- **Data records**
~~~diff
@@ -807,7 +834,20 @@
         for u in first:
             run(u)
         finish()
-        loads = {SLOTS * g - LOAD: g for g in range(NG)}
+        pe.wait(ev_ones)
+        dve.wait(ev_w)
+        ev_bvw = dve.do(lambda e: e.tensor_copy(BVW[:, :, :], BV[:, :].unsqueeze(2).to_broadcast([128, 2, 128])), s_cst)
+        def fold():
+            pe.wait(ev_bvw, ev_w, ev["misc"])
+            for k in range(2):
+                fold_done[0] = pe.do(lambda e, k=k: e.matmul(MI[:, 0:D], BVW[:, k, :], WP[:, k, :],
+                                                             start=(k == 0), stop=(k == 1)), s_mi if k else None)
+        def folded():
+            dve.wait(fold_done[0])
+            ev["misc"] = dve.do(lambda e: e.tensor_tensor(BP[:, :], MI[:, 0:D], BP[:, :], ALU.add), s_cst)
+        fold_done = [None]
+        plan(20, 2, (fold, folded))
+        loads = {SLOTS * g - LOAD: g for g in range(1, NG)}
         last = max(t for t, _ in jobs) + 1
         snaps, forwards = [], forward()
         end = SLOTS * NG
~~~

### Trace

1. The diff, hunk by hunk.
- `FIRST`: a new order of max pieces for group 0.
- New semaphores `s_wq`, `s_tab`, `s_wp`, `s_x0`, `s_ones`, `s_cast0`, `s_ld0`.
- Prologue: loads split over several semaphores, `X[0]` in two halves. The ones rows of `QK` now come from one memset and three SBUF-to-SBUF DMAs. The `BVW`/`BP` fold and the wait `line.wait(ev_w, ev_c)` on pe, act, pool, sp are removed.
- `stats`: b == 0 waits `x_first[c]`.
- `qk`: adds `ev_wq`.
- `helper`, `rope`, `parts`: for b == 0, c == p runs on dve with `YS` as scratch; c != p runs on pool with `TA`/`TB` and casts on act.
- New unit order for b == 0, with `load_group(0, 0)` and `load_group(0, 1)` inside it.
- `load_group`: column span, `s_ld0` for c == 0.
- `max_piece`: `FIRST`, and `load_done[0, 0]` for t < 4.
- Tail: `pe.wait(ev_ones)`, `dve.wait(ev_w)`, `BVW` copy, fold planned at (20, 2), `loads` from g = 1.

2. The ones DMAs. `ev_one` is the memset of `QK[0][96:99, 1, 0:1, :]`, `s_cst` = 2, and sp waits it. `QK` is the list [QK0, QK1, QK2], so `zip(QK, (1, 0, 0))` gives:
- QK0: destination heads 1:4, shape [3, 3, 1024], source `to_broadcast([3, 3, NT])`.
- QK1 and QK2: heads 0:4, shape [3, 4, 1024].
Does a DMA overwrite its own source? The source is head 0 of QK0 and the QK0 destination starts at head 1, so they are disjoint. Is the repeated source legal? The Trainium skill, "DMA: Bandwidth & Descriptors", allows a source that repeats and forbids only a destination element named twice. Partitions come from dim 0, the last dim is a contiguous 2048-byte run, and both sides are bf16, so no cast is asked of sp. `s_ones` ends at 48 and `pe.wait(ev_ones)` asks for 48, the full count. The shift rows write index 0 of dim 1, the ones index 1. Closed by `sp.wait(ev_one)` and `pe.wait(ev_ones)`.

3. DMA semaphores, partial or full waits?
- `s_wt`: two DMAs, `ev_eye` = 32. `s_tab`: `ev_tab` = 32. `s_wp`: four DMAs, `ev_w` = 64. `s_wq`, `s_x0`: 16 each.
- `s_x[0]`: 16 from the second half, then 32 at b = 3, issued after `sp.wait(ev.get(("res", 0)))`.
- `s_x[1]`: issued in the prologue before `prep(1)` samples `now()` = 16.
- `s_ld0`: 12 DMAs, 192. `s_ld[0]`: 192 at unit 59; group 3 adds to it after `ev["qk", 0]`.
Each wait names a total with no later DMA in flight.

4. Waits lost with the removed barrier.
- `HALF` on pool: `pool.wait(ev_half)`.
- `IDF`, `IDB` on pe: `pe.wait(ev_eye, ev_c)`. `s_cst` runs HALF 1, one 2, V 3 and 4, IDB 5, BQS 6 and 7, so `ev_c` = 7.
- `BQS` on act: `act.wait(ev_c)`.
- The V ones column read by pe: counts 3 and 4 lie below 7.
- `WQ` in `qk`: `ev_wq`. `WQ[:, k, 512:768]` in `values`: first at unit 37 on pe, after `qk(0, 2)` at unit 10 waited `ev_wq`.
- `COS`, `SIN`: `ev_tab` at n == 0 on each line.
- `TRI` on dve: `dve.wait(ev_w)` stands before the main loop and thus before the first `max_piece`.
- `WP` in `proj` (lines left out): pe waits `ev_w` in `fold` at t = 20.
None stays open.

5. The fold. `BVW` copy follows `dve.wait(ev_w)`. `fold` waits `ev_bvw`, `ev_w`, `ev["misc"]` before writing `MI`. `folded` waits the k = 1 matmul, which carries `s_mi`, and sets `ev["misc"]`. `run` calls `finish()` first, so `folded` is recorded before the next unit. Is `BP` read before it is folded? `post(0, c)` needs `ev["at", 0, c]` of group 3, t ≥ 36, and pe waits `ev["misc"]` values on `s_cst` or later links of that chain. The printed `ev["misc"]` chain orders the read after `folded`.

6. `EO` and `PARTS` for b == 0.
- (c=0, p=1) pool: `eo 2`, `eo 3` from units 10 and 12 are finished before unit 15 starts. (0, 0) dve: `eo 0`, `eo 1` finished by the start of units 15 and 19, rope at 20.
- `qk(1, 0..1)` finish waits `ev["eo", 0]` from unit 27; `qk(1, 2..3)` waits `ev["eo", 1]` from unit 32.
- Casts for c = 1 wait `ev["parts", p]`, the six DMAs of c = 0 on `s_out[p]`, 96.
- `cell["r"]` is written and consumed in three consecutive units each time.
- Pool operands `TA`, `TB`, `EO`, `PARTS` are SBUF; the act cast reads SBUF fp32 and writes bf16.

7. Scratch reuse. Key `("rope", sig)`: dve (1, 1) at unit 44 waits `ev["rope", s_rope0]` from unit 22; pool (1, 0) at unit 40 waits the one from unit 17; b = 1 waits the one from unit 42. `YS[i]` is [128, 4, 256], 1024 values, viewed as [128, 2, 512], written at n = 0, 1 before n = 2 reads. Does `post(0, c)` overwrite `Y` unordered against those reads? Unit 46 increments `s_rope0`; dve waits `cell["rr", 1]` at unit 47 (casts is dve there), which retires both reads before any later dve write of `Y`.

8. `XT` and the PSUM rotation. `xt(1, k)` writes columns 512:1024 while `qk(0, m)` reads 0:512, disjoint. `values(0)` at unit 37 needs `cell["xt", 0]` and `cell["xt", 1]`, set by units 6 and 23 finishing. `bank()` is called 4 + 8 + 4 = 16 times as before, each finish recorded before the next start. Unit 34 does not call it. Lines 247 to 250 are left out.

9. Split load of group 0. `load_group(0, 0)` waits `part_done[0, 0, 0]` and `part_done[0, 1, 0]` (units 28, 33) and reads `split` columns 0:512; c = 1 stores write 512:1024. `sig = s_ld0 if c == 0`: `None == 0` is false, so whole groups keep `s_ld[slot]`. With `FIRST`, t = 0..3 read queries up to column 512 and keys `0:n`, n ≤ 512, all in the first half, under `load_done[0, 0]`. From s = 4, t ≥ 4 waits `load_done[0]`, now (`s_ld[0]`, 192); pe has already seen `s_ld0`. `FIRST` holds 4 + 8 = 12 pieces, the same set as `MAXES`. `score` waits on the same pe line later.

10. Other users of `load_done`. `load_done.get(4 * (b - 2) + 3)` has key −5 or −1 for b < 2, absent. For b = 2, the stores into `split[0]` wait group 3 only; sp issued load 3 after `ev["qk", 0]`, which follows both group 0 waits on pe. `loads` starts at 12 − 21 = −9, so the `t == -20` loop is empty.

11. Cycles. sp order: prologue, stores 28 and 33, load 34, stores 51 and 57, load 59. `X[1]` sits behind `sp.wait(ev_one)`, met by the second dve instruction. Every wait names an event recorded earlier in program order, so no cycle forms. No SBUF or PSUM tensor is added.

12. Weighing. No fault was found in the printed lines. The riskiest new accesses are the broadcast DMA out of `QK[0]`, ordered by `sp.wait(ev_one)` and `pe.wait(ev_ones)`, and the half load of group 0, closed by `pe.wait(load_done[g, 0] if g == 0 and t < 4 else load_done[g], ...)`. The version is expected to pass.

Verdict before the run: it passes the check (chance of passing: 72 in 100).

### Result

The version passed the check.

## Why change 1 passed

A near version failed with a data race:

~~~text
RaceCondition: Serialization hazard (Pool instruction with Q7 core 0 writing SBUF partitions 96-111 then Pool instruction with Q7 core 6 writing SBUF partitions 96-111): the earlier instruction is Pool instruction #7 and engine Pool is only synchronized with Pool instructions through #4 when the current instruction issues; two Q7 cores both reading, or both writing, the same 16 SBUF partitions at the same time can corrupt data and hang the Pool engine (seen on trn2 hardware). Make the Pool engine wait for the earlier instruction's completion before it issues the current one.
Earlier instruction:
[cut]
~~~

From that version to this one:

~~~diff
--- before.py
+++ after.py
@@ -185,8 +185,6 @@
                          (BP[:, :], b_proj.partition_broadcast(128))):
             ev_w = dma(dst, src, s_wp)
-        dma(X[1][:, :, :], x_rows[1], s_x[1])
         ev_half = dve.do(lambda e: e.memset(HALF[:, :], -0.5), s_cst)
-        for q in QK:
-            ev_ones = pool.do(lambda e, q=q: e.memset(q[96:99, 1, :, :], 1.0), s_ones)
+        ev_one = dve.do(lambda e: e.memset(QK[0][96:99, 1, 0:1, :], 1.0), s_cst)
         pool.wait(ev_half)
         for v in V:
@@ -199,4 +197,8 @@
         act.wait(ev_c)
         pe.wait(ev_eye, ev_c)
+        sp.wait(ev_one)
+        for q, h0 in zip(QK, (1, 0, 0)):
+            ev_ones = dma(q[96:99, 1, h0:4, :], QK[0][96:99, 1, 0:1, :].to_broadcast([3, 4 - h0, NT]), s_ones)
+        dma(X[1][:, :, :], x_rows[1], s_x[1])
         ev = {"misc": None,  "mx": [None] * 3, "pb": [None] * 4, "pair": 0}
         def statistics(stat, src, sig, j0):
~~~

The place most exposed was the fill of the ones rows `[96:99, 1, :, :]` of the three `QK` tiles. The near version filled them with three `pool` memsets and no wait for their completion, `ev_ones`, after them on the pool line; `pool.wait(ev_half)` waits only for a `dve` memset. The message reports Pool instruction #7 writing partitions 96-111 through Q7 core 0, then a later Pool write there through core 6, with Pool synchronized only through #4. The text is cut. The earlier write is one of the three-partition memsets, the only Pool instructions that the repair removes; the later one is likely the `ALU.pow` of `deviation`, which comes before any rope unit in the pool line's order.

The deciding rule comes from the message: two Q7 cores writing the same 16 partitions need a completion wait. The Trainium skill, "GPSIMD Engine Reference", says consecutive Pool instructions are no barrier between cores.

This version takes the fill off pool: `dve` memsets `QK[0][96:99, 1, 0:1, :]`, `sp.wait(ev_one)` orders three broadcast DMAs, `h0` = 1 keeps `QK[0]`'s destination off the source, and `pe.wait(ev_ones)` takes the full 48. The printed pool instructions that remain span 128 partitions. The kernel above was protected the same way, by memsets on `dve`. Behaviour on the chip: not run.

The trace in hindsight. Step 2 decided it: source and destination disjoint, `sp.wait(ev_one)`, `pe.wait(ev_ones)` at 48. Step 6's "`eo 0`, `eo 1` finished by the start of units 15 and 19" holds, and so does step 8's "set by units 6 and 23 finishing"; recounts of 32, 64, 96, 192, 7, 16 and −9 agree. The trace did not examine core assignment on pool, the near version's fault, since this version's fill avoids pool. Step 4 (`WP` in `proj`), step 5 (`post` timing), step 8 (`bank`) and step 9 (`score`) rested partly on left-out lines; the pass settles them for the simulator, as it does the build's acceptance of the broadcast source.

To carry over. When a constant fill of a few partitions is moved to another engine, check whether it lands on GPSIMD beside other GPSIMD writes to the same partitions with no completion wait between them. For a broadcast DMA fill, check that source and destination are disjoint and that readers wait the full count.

---

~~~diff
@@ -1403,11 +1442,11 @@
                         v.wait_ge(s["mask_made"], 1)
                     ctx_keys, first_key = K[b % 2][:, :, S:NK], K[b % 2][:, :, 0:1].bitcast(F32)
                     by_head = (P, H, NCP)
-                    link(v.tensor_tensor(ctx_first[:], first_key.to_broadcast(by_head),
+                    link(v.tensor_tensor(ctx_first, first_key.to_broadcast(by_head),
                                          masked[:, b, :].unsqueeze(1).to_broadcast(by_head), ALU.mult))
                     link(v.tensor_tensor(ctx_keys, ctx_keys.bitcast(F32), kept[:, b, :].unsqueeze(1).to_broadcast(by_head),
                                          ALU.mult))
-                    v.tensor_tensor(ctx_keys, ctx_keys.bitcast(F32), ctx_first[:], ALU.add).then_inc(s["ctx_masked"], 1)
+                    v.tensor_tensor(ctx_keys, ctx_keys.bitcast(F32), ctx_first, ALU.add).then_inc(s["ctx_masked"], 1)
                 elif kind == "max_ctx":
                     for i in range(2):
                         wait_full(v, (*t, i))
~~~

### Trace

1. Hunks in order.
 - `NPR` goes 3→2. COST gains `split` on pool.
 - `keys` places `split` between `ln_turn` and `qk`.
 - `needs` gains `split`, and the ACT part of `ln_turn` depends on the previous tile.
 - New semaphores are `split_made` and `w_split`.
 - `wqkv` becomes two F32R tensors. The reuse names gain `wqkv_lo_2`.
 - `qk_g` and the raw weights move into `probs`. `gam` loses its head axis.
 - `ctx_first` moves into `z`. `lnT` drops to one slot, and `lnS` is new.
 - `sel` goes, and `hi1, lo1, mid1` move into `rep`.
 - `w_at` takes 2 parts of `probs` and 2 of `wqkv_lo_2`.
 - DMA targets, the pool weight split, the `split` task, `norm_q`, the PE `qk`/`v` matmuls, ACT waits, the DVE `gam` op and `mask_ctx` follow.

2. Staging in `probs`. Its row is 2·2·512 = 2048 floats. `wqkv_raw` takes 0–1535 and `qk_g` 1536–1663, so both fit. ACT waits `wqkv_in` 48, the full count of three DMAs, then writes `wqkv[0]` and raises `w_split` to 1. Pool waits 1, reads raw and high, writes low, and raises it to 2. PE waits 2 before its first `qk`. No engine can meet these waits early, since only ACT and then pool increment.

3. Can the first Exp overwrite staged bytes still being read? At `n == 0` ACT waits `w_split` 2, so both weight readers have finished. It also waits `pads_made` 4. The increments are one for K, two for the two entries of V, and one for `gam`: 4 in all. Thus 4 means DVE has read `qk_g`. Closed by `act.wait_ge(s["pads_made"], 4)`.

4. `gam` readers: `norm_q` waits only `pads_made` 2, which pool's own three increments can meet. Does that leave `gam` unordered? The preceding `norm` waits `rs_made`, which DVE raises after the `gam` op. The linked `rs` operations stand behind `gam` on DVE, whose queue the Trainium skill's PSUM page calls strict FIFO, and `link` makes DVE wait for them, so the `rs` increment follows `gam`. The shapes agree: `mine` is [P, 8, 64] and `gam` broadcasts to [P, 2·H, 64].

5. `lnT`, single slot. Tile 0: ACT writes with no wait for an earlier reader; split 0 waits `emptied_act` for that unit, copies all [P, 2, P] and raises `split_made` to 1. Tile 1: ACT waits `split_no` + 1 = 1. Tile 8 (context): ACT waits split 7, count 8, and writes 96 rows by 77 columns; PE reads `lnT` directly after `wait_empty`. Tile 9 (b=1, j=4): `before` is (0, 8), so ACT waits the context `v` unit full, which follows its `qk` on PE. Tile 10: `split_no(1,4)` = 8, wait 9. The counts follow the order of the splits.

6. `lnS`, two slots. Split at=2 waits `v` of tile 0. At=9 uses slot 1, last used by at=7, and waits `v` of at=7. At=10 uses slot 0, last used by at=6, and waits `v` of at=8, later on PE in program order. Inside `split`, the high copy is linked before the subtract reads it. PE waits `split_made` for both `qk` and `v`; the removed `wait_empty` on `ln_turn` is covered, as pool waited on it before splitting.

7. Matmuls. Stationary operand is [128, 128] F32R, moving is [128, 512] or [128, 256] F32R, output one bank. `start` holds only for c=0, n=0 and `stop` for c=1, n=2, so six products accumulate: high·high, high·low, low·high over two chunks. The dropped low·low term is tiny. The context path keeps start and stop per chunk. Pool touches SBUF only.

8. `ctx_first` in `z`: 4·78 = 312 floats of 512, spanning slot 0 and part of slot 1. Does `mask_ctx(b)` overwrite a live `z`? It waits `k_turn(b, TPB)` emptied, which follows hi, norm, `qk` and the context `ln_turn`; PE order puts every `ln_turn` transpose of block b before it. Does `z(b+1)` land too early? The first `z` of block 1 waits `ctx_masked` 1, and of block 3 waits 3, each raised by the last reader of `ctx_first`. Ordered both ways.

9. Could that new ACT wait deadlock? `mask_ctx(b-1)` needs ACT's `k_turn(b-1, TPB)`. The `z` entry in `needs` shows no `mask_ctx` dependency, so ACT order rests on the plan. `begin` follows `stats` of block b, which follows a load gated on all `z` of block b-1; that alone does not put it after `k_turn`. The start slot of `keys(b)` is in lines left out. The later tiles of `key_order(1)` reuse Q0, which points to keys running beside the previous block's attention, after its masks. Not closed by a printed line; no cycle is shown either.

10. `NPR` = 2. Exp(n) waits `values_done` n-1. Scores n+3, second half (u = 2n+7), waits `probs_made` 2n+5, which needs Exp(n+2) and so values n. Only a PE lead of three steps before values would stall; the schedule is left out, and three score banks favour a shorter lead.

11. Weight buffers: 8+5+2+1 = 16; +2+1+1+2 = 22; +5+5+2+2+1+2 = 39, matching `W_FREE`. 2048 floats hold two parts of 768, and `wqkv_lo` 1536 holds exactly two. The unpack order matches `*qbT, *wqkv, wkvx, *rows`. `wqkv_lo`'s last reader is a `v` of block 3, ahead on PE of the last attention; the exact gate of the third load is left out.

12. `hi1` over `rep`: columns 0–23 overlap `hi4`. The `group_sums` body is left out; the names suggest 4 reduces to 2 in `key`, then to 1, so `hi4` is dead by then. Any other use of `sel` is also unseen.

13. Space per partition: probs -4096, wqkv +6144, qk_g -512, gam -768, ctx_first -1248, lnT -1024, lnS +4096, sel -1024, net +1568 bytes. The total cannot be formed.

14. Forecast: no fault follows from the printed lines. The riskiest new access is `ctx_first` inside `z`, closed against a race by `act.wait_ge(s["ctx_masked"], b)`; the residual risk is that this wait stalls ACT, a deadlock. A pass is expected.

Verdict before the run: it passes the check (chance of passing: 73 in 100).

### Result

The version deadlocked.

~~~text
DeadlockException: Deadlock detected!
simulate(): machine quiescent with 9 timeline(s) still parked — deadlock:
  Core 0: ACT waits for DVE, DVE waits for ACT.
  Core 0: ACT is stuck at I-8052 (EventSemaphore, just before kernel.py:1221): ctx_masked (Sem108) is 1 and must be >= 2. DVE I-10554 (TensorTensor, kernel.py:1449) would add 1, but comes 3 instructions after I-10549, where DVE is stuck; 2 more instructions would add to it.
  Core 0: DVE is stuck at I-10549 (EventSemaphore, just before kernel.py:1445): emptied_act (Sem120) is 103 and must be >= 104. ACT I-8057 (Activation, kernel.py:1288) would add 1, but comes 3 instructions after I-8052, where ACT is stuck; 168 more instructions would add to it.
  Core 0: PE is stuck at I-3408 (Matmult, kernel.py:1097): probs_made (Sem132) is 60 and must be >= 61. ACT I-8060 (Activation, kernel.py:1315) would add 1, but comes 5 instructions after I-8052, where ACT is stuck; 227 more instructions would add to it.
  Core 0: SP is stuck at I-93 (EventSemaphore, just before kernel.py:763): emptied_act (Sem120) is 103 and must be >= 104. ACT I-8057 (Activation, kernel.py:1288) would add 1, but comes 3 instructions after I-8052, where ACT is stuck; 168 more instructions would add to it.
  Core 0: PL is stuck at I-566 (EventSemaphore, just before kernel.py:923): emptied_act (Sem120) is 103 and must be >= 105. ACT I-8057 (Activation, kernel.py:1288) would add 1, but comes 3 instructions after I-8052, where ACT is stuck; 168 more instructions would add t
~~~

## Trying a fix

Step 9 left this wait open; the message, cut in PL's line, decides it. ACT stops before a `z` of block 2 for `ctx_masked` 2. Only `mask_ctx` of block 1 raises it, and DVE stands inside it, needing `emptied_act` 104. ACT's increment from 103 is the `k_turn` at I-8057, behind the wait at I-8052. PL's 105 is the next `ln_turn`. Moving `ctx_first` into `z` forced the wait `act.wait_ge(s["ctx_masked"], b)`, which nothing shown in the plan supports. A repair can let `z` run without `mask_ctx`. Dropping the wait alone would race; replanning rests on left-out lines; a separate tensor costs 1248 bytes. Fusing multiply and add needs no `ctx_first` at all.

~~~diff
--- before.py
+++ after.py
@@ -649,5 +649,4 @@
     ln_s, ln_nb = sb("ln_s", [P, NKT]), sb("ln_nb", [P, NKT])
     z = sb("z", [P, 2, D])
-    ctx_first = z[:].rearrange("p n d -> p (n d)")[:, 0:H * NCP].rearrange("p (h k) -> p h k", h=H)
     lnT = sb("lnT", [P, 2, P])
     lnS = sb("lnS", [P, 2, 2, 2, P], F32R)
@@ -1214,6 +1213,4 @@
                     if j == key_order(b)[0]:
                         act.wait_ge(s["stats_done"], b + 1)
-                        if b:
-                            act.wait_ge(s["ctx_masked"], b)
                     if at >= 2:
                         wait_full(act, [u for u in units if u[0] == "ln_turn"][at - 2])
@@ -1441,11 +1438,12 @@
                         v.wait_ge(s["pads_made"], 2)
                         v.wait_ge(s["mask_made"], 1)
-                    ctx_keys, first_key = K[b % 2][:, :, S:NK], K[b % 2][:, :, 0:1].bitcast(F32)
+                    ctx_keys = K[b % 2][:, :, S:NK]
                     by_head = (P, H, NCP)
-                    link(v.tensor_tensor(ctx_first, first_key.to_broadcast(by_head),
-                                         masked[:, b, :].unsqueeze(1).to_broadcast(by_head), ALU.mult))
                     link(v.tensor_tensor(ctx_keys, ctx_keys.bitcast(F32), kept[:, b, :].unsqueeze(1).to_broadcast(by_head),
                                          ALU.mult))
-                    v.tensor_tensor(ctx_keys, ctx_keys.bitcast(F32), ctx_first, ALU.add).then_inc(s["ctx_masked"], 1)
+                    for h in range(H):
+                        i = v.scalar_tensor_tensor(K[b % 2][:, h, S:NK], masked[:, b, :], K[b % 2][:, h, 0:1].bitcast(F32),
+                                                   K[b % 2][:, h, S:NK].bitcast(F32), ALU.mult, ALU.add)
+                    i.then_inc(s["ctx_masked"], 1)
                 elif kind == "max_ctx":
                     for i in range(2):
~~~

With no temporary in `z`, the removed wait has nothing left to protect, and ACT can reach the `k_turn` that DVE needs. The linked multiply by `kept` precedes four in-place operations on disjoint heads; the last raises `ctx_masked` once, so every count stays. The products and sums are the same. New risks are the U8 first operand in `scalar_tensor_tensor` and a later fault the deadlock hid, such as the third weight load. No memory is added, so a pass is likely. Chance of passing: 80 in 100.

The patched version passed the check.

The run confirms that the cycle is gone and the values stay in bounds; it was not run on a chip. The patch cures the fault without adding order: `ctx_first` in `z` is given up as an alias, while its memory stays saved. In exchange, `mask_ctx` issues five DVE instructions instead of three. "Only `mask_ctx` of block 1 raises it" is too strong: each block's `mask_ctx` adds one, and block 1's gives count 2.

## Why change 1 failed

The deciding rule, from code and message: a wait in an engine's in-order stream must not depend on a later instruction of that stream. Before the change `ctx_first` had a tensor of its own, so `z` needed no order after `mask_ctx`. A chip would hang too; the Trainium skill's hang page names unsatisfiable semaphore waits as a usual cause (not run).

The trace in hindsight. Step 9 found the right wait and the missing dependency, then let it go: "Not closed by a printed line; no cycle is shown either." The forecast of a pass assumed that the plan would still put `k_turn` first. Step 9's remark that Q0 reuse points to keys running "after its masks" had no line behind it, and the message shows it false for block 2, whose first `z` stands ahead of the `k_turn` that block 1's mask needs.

- **Task requirements**
Every line that holds the word "floats" should be copied from the records above.

- **Answer below**
2. Staging in `probs`. Its row is 2·2·512 = 2048 floats. `wqkv_raw` takes 0–1535 and `qk_g` 1536–1663, so both fit. ACT waits `wqkv_in` 48, the full count of three DMAs, then writes `wqkv[0]` and raises `w_split` to 1. Pool waits 1, reads raw and high, writes low, and raises it to 2. PE waits 2 before its first `qk`. No engine can meet these waits early, since only ACT and then pool increment.
8. `ctx_first` in `z`: 4·78 = 312 floats of 512, spanning slot 0 and part of slot 1. Does `mask_ctx(b)` overwrite a live `z`? It waits `k_turn(b, TPB)` emptied, which follows hi, norm, `qk` and the context `ln_turn`; PE order puts every `ln_turn` transpose of block b before it. Does `z(b+1)` land too early? The first `z` of block 1 waits `ctx_masked` 1, and of block 3 waits 3, each raised by the last reader of `ctx_first`. Ordered both ways.
11. Weight buffers: 8+5+2+1 = 16; +2+1+1+2 = 22; +5+5+2+2+1+2 = 39, matching `W_FREE`. 2048 floats hold two parts of 768, and `wqkv_lo` 1536 holds exactly two. The unpack order matches `*qbT, *wqkv, wkvx, *rows`. `wqkv_lo`'s last reader is a `v` of block 3, ahead on PE of the last attention; the exact gate of the third load is left out.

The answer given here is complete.